■ Task
The response should be the lines of the data, starting at the first and ending at the one that contains "t (h d) -> p t", copied without change.

START Records to use

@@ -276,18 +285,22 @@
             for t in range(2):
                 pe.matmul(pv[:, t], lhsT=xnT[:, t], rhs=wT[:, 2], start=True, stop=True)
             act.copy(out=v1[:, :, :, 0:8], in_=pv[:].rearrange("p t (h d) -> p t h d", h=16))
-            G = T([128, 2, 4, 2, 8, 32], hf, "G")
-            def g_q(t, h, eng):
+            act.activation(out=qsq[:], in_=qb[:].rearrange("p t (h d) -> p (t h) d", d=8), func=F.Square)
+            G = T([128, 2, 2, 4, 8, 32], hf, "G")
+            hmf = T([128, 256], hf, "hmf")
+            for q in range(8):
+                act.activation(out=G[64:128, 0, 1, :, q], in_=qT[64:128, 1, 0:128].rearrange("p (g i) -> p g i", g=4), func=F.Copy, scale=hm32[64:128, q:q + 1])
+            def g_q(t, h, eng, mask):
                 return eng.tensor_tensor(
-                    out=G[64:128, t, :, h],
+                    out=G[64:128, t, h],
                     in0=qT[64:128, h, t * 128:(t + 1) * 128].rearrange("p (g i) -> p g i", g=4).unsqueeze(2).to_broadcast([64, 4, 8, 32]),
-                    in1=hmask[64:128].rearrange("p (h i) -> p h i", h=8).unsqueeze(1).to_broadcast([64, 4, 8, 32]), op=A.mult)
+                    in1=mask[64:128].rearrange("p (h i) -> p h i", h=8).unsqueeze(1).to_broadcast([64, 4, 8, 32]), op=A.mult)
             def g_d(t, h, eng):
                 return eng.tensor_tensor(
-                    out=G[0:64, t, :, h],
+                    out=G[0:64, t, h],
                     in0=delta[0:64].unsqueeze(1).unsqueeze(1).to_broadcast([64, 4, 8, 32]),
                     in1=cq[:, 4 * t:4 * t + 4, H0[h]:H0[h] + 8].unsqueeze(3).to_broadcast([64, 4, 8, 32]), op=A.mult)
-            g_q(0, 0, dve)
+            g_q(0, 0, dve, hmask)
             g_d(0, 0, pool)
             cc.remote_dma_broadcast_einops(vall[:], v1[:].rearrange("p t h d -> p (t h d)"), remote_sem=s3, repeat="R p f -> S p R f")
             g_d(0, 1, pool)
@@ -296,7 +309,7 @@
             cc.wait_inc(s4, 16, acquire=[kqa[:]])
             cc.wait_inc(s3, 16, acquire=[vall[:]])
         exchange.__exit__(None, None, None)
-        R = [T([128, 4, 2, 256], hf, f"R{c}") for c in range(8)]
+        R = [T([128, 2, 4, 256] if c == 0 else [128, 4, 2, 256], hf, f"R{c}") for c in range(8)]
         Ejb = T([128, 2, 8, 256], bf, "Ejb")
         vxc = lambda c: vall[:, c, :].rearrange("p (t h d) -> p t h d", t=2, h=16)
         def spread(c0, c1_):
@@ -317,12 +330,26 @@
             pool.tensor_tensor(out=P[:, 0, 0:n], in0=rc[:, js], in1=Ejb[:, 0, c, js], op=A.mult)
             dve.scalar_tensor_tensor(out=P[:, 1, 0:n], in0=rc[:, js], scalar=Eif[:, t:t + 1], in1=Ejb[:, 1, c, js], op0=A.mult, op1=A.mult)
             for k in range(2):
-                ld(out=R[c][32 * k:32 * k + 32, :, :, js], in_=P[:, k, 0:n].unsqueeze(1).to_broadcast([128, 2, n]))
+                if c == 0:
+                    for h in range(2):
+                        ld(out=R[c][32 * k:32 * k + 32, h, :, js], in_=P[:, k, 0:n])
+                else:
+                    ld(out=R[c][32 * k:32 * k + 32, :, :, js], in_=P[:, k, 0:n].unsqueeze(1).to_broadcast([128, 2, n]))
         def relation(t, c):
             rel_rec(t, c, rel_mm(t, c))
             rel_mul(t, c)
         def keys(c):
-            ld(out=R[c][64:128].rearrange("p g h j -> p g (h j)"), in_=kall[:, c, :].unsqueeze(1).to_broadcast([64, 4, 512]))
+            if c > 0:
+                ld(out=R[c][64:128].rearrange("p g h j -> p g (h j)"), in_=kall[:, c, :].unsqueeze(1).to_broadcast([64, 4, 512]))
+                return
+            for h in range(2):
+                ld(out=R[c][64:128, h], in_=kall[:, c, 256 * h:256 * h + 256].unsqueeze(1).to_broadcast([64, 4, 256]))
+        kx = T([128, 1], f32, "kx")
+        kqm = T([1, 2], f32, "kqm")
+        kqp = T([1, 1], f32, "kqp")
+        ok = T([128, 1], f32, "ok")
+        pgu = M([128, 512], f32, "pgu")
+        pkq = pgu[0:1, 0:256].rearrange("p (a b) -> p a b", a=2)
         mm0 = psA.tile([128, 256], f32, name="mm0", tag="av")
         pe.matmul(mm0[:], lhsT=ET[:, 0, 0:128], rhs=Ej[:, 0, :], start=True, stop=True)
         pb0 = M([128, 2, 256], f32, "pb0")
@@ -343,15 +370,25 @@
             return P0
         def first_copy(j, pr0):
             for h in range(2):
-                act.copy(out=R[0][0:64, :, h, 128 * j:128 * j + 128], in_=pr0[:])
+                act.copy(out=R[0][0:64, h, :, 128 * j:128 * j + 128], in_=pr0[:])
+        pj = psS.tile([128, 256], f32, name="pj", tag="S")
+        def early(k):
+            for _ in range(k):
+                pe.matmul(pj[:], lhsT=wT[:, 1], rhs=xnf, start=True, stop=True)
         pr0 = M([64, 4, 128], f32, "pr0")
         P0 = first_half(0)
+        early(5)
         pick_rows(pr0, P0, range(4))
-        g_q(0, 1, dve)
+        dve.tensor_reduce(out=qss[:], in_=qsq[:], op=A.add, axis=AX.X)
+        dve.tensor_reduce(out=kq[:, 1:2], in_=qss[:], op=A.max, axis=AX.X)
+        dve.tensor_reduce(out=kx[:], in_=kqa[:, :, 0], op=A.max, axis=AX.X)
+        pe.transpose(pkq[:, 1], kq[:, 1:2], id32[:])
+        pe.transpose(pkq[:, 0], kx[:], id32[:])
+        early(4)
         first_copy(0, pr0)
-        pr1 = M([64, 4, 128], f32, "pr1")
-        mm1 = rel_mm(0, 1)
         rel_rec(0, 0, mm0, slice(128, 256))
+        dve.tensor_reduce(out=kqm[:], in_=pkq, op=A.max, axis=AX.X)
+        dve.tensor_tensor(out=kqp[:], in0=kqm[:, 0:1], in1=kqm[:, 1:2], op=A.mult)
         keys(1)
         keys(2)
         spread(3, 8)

END Records to use

■ Solution to this task
@@ -276,18 +285,22 @@
             for t in range(2):
                 pe.matmul(pv[:, t], lhsT=xnT[:, t], rhs=wT[:, 2], start=True, stop=True)
             act.copy(out=v1[:, :, :, 0:8], in_=pv[:].rearrange("p t (h d) -> p t h d", h=16))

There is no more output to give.